Assigned task: The material below holds a span beginning at the line with "Parts of the" and ending at the line with "- The lone key". Quote that span exactly, both ends included, and only that span.

Material supplied:
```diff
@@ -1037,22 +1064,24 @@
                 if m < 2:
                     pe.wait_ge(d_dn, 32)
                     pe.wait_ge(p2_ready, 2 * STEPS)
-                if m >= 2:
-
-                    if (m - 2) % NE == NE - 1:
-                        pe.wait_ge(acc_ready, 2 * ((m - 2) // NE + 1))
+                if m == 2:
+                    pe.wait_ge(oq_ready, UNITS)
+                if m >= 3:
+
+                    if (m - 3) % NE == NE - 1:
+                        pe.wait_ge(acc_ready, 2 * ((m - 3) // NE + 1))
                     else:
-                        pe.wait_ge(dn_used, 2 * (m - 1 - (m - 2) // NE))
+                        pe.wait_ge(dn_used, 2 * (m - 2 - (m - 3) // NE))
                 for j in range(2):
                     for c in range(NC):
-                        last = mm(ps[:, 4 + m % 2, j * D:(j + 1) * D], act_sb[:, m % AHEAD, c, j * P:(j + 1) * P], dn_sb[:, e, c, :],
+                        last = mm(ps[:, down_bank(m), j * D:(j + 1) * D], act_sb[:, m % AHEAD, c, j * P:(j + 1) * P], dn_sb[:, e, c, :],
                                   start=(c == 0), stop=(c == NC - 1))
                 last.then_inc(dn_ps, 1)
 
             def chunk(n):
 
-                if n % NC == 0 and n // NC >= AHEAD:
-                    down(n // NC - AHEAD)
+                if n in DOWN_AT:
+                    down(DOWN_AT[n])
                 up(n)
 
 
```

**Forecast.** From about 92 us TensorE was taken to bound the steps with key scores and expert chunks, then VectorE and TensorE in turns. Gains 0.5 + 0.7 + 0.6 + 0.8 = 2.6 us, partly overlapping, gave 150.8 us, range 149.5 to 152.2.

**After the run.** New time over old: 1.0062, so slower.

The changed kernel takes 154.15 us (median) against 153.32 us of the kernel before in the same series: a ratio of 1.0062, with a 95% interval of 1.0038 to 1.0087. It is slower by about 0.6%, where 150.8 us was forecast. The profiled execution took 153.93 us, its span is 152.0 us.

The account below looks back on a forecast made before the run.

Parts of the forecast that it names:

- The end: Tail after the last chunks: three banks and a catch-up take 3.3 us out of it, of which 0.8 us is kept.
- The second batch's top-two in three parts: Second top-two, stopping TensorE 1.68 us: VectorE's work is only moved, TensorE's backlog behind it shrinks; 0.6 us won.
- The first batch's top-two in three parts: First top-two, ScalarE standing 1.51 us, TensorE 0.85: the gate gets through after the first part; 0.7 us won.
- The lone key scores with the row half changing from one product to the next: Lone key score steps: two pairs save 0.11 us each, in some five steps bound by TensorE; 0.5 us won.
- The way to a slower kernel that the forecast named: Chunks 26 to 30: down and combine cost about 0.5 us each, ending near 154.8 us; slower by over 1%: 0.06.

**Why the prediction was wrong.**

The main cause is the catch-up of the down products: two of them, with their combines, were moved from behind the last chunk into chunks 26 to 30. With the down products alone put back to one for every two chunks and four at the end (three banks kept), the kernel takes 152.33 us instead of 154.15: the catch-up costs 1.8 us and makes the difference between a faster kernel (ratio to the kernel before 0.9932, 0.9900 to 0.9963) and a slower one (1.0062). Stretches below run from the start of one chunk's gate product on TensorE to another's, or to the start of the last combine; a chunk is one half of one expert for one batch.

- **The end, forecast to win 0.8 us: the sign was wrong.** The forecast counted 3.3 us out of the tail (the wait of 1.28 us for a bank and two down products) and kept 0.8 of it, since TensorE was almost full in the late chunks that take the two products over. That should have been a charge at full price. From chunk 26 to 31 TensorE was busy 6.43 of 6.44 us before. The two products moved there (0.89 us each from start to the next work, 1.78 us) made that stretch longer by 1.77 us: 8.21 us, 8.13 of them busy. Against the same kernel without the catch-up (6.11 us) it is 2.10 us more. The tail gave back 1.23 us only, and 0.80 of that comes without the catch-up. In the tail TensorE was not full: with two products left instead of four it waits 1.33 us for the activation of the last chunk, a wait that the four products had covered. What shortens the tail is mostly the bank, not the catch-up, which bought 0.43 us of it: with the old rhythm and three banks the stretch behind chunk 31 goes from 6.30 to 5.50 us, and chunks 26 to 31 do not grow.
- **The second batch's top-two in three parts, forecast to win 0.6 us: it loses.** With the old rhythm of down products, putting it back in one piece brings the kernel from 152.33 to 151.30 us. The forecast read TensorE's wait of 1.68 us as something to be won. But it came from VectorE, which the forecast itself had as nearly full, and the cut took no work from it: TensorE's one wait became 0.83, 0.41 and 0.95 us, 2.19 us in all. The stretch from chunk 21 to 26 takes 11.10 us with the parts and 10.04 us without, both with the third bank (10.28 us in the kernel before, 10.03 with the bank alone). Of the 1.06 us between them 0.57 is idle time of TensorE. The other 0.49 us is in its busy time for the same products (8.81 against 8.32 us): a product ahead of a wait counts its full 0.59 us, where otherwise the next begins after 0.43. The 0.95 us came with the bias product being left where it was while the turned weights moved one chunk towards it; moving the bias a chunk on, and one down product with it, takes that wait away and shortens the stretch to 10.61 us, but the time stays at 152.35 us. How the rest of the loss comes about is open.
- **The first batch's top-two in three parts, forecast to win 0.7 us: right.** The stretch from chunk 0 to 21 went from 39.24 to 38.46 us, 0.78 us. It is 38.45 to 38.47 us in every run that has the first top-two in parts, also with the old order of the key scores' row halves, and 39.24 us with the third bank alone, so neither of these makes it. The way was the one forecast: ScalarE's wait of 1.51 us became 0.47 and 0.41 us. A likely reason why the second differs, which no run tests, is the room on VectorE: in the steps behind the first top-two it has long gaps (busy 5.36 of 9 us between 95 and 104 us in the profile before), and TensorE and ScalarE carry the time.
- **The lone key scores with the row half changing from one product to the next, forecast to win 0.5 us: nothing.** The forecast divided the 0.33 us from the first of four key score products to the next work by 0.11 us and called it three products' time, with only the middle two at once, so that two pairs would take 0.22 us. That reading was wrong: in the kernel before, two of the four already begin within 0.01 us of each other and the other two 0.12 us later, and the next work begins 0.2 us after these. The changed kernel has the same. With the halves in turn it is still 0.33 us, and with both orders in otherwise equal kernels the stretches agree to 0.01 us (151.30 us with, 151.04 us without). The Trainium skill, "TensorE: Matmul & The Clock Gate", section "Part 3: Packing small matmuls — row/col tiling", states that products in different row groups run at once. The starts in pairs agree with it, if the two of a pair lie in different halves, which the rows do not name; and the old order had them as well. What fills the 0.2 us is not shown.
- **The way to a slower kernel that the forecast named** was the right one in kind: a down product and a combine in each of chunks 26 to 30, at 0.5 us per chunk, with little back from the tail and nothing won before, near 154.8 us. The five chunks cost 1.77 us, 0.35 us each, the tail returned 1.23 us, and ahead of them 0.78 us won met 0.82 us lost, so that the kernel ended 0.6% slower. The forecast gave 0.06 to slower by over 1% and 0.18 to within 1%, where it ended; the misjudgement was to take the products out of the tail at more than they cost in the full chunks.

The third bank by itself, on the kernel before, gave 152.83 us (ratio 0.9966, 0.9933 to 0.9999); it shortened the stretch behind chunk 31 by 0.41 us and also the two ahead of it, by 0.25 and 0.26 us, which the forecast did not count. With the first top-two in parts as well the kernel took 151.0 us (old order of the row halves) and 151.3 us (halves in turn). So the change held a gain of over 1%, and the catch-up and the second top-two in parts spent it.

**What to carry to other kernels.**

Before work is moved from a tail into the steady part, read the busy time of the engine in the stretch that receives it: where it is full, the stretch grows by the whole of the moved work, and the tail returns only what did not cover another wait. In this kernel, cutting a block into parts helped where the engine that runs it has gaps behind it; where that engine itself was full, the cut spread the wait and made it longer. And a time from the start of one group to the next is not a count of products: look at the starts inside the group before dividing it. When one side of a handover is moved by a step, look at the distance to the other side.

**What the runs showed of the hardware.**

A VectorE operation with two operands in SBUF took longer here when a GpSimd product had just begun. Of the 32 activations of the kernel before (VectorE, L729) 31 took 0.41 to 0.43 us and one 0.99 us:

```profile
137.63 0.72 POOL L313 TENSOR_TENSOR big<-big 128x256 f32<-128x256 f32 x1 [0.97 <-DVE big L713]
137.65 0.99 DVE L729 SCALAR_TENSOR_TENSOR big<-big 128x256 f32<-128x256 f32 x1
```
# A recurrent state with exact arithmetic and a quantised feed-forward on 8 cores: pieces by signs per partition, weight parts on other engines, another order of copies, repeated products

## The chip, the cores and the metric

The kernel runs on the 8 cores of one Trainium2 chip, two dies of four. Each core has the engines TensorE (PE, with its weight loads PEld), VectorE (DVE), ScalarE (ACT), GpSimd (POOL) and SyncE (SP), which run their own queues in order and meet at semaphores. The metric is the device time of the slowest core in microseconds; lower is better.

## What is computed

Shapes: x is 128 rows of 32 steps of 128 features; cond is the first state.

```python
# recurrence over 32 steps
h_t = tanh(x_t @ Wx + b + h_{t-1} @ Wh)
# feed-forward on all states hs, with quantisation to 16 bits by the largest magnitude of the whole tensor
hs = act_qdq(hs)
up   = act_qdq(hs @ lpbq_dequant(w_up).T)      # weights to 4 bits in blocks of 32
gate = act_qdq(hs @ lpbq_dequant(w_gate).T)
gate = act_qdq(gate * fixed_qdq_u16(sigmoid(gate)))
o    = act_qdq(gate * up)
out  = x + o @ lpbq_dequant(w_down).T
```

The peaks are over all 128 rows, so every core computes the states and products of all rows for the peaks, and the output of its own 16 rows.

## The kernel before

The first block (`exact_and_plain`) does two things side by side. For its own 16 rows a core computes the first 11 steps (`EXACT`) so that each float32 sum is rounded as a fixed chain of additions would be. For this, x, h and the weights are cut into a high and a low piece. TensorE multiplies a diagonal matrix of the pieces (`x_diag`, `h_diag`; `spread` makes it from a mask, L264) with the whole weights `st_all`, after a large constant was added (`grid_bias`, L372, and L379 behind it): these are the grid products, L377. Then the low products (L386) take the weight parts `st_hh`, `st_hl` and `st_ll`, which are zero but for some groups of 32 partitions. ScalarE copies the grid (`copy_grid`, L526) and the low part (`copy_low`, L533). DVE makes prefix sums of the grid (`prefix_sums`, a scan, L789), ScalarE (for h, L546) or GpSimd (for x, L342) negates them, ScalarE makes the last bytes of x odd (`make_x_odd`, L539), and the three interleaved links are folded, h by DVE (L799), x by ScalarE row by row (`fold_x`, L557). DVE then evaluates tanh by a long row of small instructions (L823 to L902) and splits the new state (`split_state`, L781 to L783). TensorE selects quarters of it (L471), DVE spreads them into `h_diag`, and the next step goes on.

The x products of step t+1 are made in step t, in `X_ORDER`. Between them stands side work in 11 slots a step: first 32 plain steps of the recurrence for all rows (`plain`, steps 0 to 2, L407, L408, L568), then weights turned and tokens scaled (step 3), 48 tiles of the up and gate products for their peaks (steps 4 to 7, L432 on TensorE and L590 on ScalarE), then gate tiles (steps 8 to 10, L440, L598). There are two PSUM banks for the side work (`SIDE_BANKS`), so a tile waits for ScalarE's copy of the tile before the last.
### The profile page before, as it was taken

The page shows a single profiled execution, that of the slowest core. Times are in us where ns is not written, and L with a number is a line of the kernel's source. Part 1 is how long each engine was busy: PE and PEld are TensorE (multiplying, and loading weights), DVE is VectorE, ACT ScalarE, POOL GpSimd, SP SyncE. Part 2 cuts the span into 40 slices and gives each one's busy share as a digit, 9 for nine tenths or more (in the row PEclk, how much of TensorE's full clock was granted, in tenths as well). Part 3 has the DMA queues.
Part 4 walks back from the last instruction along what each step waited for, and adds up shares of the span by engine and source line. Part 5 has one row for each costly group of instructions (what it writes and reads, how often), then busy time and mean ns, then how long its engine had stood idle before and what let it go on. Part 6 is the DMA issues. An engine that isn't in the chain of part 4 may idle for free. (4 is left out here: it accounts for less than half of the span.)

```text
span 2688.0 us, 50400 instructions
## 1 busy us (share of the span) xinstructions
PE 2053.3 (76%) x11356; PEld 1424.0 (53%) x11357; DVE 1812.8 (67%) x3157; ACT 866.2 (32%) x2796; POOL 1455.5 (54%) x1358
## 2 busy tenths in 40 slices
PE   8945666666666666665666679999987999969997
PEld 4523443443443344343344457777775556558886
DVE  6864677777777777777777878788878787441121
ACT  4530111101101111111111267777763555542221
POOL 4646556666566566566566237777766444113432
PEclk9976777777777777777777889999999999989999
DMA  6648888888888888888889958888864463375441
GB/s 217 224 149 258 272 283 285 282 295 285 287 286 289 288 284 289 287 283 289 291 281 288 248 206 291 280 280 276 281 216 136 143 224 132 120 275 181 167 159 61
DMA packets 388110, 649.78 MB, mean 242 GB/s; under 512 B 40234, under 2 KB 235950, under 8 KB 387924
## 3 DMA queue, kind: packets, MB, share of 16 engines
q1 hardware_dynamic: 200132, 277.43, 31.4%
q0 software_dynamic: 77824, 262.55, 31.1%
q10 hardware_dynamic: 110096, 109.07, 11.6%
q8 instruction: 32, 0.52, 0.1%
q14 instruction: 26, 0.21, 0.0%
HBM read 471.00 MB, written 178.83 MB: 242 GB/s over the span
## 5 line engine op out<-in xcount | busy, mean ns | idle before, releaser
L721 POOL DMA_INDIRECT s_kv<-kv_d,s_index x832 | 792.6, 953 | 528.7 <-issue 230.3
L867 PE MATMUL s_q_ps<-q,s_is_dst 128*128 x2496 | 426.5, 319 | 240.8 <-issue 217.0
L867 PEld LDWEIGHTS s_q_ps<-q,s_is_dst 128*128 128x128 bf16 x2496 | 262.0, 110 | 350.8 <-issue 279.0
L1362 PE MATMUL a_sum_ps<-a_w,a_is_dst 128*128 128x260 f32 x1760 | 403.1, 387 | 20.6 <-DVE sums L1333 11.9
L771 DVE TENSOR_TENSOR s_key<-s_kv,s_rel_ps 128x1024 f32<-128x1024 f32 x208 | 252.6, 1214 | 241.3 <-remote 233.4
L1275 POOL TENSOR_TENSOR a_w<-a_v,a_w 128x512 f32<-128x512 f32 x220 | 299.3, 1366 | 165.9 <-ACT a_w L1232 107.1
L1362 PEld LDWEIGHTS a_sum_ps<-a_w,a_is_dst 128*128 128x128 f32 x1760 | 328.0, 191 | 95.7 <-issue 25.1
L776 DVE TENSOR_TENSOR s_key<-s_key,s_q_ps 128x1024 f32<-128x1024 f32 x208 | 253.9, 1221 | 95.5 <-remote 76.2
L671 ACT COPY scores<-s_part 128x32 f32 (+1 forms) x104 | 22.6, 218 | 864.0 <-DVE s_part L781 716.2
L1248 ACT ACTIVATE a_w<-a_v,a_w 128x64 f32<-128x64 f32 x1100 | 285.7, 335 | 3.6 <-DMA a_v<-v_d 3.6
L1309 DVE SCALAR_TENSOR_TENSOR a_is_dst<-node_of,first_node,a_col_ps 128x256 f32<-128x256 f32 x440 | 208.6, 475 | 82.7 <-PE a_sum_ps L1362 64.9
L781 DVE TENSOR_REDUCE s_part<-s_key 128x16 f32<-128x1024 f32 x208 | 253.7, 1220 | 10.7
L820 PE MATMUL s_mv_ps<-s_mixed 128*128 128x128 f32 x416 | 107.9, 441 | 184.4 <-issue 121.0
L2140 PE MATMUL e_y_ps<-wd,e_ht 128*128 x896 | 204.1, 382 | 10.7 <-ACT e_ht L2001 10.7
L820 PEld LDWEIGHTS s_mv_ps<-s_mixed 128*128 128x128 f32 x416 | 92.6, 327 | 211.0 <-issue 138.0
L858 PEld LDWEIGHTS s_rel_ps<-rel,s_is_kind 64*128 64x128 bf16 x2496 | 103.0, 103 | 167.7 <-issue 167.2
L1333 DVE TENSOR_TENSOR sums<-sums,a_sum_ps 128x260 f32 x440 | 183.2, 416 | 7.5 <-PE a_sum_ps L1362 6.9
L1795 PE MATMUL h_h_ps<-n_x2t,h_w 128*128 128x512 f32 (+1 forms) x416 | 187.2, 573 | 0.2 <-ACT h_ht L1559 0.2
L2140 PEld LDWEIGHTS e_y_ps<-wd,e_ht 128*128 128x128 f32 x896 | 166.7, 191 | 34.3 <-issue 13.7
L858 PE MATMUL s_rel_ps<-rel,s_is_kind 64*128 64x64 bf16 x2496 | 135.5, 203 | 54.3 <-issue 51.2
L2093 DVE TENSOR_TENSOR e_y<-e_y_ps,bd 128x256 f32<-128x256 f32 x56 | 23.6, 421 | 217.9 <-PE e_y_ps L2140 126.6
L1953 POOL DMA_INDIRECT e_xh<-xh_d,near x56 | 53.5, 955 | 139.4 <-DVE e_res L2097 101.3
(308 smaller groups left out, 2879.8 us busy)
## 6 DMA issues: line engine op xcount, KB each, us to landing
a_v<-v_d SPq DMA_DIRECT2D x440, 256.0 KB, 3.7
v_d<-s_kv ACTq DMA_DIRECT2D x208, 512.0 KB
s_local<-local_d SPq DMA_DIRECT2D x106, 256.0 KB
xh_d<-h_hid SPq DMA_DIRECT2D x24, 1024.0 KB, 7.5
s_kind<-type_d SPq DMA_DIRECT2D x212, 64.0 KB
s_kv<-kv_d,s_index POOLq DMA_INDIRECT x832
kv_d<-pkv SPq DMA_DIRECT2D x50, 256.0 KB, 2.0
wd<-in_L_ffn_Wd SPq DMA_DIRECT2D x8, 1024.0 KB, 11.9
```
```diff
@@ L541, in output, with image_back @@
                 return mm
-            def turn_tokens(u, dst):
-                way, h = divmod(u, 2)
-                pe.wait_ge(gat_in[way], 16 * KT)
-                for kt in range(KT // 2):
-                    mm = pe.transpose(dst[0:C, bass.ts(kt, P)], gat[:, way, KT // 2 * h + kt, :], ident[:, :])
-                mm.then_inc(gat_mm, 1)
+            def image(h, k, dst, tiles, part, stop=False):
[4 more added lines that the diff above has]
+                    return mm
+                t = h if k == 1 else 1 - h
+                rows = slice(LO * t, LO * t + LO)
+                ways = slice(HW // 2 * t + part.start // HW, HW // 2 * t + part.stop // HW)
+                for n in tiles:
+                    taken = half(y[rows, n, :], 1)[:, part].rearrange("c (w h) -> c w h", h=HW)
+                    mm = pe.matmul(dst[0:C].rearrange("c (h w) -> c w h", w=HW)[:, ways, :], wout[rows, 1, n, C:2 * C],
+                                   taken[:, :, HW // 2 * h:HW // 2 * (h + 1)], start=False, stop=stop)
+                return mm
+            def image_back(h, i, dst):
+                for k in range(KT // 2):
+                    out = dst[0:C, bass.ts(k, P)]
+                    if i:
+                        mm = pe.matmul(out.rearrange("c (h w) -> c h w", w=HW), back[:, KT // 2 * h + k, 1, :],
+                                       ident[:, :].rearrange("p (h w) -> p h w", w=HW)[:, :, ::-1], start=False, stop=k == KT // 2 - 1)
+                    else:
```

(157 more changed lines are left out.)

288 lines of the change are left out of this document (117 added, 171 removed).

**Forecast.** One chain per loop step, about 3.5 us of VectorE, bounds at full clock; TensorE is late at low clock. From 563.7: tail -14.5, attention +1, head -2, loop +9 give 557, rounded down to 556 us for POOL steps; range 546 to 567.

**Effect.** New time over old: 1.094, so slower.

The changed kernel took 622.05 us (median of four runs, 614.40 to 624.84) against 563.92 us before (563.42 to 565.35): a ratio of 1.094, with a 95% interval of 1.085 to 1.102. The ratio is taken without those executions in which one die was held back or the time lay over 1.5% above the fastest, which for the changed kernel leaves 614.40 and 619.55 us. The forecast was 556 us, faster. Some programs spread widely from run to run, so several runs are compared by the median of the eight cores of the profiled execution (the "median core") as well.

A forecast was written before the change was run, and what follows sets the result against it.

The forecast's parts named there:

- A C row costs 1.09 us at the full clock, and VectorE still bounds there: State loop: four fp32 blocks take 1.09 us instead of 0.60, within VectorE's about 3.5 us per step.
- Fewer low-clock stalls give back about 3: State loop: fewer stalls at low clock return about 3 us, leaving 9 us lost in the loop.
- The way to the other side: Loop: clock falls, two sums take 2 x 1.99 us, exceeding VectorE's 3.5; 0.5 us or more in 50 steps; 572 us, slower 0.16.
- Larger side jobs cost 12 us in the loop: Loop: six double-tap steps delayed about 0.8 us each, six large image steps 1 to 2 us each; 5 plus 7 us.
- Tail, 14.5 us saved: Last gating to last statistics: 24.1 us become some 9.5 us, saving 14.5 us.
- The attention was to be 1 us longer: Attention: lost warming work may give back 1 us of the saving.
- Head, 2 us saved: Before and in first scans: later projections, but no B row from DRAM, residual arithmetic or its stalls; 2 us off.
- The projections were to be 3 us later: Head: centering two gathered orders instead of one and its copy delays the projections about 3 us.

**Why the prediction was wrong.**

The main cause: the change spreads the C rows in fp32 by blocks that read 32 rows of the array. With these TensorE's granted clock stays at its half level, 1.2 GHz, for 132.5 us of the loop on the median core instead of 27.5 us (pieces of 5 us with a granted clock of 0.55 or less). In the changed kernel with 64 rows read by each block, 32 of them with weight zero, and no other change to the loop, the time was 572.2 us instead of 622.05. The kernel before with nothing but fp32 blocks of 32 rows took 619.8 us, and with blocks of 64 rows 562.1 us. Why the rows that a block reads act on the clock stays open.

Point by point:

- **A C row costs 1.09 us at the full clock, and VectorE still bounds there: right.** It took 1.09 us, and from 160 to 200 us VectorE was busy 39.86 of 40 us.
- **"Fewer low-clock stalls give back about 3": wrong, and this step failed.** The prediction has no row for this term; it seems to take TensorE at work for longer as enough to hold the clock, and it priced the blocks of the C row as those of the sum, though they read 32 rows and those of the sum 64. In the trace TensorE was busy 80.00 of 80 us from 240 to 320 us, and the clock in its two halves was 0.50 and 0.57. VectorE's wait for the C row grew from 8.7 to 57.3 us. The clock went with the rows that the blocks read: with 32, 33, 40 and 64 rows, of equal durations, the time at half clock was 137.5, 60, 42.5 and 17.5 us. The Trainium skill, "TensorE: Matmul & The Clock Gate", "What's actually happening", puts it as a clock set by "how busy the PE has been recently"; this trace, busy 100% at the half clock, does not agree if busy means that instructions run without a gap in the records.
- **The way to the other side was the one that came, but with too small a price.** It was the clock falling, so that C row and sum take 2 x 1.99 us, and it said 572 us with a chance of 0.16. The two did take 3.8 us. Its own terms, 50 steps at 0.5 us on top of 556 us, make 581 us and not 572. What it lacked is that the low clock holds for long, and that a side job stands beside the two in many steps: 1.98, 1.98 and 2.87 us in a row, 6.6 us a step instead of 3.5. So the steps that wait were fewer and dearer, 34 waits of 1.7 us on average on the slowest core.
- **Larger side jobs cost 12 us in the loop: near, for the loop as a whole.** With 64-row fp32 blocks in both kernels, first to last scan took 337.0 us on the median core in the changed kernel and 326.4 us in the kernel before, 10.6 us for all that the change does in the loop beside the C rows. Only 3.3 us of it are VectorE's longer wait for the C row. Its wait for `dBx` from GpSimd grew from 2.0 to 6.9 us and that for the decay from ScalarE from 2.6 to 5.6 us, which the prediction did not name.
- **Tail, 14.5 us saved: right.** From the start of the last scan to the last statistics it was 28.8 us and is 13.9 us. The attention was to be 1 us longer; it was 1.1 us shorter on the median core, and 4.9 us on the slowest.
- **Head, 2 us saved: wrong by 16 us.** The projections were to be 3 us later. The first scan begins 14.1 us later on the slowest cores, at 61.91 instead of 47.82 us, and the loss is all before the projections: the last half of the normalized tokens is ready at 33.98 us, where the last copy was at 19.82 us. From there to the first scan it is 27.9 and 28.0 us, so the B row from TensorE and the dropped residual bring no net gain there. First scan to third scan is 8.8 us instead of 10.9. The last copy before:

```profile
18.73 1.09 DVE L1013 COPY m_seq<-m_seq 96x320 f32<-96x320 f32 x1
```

Written answer:
Parts of the forecast that it names:

- The end: Tail after the last chunks: three banks and a catch-up take 3.3 us out of it, of which 0.8 us is kept.
- The second batch's top-two in three parts: Second top-two, stopping TensorE 1.68 us: VectorE's work is only moved, TensorE's backlog behind it shrinks; 0.6 us won.
- The first batch's top-two in three parts: First top-two, ScalarE standing 1.51 us, TensorE 0.85: the gate gets through after the first part; 0.7 us won.
- The lone key scores with the row half changing from one product to the next: Lone key score steps: two pairs save 0.11 us each, in some five steps bound by TensorE; 0.5 us won.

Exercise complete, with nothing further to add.